This article is written by a student writer from the Her Campus at Minnesota chapter.

For the majority of my life, I felt broken. There always was this acute disconnect that existed from my brain to my body that was overwhelmingly poignant. My friends would describe feelings that I had never felt and would perform actions I couldn’t understand. It wasn’t until I was 17 and found a post describing a list of sexualities that I discovered who I was: an asexual.

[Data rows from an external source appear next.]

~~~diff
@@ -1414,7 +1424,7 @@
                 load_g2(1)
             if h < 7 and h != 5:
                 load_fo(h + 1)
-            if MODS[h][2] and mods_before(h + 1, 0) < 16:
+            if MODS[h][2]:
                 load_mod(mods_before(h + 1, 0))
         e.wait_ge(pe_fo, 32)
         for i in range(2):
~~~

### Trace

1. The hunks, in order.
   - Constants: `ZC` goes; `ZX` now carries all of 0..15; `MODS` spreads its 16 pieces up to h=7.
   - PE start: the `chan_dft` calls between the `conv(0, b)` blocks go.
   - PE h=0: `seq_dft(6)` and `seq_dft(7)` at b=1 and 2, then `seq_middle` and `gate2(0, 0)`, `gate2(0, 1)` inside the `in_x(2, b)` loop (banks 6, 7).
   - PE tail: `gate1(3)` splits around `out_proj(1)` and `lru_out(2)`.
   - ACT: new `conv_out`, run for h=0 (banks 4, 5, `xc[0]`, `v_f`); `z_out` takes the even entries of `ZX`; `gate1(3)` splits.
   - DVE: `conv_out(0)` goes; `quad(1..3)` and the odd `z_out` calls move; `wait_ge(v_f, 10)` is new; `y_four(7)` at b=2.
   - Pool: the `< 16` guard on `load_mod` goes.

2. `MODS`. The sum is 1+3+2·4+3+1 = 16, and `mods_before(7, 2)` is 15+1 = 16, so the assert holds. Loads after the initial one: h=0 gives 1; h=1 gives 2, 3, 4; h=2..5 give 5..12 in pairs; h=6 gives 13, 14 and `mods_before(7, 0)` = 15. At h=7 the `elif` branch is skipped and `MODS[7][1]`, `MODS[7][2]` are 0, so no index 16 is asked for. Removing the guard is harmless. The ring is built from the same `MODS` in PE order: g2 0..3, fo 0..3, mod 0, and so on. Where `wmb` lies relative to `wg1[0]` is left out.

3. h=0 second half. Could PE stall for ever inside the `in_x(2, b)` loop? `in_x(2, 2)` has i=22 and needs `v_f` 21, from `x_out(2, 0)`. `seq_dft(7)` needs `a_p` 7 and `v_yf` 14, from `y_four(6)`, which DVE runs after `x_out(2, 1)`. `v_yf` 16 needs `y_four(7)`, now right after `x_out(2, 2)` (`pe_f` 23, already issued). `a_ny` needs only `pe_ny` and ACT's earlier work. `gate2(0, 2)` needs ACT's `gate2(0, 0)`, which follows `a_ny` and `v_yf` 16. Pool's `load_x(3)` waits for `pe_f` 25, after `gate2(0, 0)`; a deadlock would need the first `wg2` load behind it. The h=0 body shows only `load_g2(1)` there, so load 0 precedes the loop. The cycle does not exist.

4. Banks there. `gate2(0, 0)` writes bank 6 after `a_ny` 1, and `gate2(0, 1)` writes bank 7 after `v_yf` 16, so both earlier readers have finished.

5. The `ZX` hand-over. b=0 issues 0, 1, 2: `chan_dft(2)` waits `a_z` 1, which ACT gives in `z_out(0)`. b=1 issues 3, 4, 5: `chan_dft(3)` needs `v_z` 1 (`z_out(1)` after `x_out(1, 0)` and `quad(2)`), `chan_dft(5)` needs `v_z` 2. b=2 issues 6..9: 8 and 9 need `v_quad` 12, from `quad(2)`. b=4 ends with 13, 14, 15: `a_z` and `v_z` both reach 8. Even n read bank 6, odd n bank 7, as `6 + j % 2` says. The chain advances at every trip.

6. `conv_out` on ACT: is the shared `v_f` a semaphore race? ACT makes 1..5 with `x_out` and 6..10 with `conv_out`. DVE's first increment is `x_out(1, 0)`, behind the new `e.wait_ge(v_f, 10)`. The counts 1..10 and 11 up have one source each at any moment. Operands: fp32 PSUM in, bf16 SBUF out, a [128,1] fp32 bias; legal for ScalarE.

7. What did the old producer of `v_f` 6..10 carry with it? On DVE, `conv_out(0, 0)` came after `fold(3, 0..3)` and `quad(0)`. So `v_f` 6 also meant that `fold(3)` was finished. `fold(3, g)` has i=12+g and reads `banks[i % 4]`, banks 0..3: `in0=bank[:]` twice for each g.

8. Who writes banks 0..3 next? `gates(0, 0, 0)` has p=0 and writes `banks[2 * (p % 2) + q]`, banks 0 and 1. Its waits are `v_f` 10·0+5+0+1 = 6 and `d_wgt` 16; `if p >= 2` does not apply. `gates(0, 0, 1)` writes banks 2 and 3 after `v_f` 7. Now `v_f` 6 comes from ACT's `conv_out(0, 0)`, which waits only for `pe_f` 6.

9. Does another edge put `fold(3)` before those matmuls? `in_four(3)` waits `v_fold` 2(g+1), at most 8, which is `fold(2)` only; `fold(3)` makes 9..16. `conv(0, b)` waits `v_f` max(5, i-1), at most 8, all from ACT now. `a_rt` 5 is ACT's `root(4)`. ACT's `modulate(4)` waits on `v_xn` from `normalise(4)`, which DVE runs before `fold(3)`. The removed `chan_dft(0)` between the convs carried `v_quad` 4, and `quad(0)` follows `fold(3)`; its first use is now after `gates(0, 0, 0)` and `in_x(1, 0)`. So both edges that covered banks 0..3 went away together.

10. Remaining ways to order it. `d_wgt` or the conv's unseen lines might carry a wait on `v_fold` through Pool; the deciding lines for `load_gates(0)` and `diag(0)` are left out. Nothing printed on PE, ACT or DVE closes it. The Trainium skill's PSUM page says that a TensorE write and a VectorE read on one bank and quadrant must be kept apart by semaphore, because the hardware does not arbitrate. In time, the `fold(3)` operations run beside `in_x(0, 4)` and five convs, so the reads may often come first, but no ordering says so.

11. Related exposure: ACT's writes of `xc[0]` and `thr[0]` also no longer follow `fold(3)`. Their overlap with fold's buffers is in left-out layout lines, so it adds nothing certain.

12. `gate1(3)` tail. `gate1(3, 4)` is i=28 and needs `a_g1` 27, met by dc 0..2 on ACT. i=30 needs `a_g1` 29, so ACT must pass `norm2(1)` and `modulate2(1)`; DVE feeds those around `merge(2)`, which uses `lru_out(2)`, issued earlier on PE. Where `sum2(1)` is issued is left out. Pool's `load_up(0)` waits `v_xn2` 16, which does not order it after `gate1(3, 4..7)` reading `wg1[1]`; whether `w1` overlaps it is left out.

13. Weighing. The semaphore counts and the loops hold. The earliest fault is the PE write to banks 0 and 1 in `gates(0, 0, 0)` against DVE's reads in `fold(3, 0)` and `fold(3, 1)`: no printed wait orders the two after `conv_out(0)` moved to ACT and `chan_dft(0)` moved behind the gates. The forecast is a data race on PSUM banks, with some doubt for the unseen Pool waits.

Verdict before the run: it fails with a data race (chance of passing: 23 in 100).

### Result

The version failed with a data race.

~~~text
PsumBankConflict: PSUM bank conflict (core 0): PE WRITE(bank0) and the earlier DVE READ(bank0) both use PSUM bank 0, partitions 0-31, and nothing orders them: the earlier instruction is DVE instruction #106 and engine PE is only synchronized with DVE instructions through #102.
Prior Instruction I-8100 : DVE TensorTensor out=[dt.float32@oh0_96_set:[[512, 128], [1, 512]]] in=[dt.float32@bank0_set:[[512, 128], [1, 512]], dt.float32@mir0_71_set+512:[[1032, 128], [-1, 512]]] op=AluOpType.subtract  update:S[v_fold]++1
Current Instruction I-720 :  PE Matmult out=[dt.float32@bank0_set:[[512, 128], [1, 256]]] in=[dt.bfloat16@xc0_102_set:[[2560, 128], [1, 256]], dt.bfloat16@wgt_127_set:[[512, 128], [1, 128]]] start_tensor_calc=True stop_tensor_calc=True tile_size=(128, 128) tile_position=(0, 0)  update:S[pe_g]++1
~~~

The first thing everyone should know about asexuality is that it isn’t a choice. Similar to all sexualities, I didn’t choose to abstain from feeling sexual attraction. Rather, asexuality was embedded as an integral component of my DNA since birth. When I look at a person, I can notice how aesthetically pleasing they are and I can notice the qualities that draw me to them in a romantic sense. Despite these aspects of attraction, my thoughts will never extend to having sex with them. Mostly, that’s because I don’t feel that emotion — I have never associated with it and will never encounter it. It has never been a concern of mine that I will never feel a sexual connection to anyone, because it feels fairly natural to me to not have one in the first place.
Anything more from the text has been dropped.